A more general blocking mutex is called a semaphore which is a blocking mutex with arity greater than or equal to one. For example, we may want a semaphore which restricts the number of people logged in to a website to 10. A blocking mutex is also known as a binary semaphore.

With our blocking mutex, we can change our pipe to incorporate them instead of just a spin lock. This further reduces spinning in our read and write functions.

Performance issue: The OS can't tell the difference between readers and writers. We may encounter performance problems if the number readers and writers are very lopsided.

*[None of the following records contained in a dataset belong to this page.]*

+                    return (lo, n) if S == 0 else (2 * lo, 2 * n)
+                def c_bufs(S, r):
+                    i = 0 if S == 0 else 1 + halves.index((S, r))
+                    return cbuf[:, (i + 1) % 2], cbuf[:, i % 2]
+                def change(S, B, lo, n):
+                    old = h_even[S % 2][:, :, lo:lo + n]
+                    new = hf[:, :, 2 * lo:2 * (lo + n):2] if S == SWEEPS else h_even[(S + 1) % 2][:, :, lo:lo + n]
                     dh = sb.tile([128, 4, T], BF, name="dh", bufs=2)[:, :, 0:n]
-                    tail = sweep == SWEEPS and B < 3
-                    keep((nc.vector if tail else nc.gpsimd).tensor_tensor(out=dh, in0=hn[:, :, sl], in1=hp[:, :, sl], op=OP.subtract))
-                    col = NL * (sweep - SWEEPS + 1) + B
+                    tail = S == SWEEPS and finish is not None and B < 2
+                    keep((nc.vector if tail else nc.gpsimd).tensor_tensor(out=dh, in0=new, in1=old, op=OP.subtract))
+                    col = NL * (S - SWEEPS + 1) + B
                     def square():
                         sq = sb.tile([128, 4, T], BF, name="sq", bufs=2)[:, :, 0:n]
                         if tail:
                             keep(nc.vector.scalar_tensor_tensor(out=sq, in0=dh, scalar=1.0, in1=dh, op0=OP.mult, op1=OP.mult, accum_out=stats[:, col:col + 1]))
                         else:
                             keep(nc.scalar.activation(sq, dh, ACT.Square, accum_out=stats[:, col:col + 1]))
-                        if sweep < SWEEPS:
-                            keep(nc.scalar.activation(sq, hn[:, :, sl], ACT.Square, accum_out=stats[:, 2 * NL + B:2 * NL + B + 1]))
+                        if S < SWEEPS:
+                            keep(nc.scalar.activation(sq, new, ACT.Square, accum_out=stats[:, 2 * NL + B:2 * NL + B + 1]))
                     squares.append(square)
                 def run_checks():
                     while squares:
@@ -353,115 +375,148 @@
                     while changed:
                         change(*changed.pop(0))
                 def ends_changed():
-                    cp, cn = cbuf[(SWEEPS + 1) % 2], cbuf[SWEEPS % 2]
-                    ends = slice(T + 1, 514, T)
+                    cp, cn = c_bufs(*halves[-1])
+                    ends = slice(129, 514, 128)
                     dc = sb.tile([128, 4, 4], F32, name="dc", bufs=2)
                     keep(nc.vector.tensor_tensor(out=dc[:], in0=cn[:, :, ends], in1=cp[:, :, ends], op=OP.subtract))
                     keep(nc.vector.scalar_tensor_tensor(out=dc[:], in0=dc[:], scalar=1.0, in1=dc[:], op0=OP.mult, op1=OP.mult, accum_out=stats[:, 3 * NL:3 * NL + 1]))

To help remedy this, we'll introduce condition variables into our pipe struct. Condition variables represent a condition the application is in interested. For example, "Is the pipe empty?" or "Is the pipe full?" in our case. We implement this by adding the following lines of code to our pipe struct:
condvar_t nonempty;
condvar_t nonfull;

Now, at the end of our write_pipe function we can add the line notify(&p->nonfull), and at the end of our read_pipe function we can add the line notify(&p->nonempty). This will help increase performance by letting the OS know that readers will have work to do when the pipe is nonfull and writers have work to do when the pipe is nonempty.

Deadlock

Deadlock occurs when processes/threads are waiting on each other in order to progress. If we have two threads A and B, for example, and A is waiting on B, but B is also waiting on A, then no work gets done and we have deadlock.

Deadlock Example:
Imagine we have a new function called splice which takes two file descriptors. When you read from one fd, it will automatically write to the other one. This seems to simplify our use of pipes. What's the problem though?

Let's say we have two threads, which both need to lock the file descriptors fd0 and fd1 in order to call splice. Thread A calls splice(fd0, fd1) and thread B calls splice(fd1, fd0). If both threads are executing at the same time and lock file descriptors in the order of the list of arguments to the function, we may run into the scenario where A has a lock on fd0, and B has a lock on fd1. Both will try to to lock the file descriptor they don't have but will wait forever since the other thread has it. This is a simple example of deadlock.